They are different.  They stand out a little or a lot.  They may be “eccentric”.  Or they may have some mental challenges that cause them to always be way outside the “normal” box. 

When I was a kid, we had Mr. Bender who always wore a bowler hat and was seen regularly being dragged down the street in our town by his huge german shephard.  He always tipped his hat at ladies and mumbled some jibberish that could only be interpreted as suggestive.  You could also catch glimpses of him in other towns, without his dog, attempting to get a ride back home by shuffle dancing around, bowing, waving and tipping his hat while hitchhiking.  I suppose someone from our neighborhood would drive him there and drop him off.  I think he was mostly alone.  I don’t remember seeing him much with other people…other than when he got a ride.  We had a few other characters, but most were not as colorful as Mr.
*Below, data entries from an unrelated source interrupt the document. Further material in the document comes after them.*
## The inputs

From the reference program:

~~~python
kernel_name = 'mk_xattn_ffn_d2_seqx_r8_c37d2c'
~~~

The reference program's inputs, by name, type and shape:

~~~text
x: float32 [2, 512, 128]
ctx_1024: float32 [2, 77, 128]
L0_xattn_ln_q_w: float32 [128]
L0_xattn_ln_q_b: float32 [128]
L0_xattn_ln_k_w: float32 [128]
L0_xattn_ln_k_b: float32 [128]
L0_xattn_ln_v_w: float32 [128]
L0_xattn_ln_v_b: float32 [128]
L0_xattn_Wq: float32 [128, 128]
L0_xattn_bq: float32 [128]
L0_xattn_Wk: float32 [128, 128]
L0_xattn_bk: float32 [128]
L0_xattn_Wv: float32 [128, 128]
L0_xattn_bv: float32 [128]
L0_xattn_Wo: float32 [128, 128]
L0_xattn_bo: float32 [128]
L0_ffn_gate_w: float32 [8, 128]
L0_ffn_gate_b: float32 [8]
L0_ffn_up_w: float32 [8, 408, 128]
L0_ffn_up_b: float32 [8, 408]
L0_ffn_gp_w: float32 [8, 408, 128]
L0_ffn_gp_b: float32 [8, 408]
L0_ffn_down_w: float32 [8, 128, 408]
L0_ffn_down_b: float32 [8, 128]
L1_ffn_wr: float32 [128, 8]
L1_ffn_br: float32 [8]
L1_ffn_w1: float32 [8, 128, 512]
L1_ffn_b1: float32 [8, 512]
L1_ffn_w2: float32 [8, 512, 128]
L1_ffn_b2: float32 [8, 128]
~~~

Bender.  It was a small town. 

Living in an urban neighborhood as an adult, we have plenty of characters.  “Running lady” who always wears braided pigtails, bright red lipstick and runs to the bus stop as well as home from the bus stop…not because she’s late for something.  It’s just what her body or mind tells her to do.  “Yelling guy” who rides a bike in cowboy boots and yells at imaginary people.  The old guy in the dark grey suit and fuzzy grey white hair and beard that shuffles around mumbling.  These are the characters that really stand out. 

But there are others that you may not think of as characters.  The guy with the tattooed head who could always be spotted pushing a double stroller.  The cyclist that rides to and from work each day pulling his dog behind him in a laundry basket on a trailer.  The neighbor that is always organizing stuff, attending neighborhood meetings or passing out fliers.  The super friendly clerk at the game store or the owner of the BBQ joint with the distinctive voice that stands in the doorway and talks to everyone. 

These people are filling an important role in a community.  They add to its identity.  They create common experiences and knowledge that can shared by members of the community.  “You know the yelling guy?”  “Yes!  He rides by our house all the time!” 

They enrich our daily experience while we are moving through our day and along our familiar paths to work, to school, to the store.  Our communities are not only the buildings, streets, and parks that create the spaces we occupy but the people that create the energy and the color of our experience.    Without them, our experience might not be as colorful.

I have to say, they all make me smile.  Some make me sad.  On any given day I can be reminded of the fragility of the human brain.  I can appreciate their creativity and ingenuity.  I can be fed by their friendliness.  I can admire their authenticity.  I appreciate that range of emotions they spur in me.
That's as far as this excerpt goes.